Many Muslims would likely view the term “mythological” as a pejorative statement because traditionally they take the belief that Jinn are real beings.
The Jinn are said to be creatures with free will, made of smokeless fire by God, much in the same way humans were made of earth. In the Qur’an, the Jinn are frequently mentioned and even Surat 72: Al-Jinn is entirely about them. In fact Muhammad was said to have been sent as a prophet to “men and Jinn”.

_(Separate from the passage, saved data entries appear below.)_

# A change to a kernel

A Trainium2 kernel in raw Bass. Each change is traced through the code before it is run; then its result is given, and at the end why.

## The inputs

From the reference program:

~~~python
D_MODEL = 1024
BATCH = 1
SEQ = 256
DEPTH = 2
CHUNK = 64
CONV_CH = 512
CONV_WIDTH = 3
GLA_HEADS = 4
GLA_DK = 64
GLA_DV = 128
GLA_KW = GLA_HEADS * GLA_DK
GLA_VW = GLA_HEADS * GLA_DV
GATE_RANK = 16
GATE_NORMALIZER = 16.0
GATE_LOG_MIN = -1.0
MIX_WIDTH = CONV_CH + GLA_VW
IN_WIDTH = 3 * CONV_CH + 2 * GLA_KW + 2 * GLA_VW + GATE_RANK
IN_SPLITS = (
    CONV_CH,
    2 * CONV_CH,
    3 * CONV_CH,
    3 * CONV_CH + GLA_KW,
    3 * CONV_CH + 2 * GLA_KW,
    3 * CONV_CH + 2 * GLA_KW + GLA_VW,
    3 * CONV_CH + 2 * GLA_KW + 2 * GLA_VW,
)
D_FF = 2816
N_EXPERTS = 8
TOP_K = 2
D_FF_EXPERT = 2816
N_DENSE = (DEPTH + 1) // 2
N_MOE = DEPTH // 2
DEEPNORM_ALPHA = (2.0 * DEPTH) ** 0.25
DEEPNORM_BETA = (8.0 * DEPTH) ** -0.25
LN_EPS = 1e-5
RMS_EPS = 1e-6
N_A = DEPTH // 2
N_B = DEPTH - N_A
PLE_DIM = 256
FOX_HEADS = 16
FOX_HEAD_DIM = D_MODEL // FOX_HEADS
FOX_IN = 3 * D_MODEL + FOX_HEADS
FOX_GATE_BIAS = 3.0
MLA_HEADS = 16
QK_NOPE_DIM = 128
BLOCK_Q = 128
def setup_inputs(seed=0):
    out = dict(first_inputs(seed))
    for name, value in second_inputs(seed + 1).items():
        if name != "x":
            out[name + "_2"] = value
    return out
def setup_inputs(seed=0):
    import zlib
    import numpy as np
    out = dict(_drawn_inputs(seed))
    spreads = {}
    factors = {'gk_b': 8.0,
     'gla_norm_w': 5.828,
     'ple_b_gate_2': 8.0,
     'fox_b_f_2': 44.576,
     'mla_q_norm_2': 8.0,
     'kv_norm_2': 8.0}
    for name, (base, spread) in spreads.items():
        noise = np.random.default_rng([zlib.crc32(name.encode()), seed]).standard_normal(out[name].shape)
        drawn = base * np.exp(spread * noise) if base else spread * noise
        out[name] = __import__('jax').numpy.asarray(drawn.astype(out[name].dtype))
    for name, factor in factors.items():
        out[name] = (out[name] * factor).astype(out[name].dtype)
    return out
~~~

Jinn are not to be confused with the Kareen mentioned in the Qur’an in Surat An-Nas and in Islamic mythology. A Kareen is an evil spirit, while technically a Jinn is considered demonic, intent on tricking people into committing sins, similar to a personal demon. As they are unique to each individual, Kareens would be the ones a magician would summon after a person’s death, such as in a séance, for the soul goes to God and the unruly Kareen would remain on earth and would, conforming to his malevolent nature, impersonate the deceased whose character he’s familiar with. Islam strictly forbids magic. Orthodox Muslims however, recite various verses from the Qur’an such as the Throne Verse, Surat an-Nas and Suart al-Falaq as means of protection and prayer. In Islam-associated mythology, the Jinn were said to be controllable by magically binding them to objects, as Solomon most famously did; the Spirit of the Lamp in the story of Aladdin was such a Jinni, bound to an oil lamp.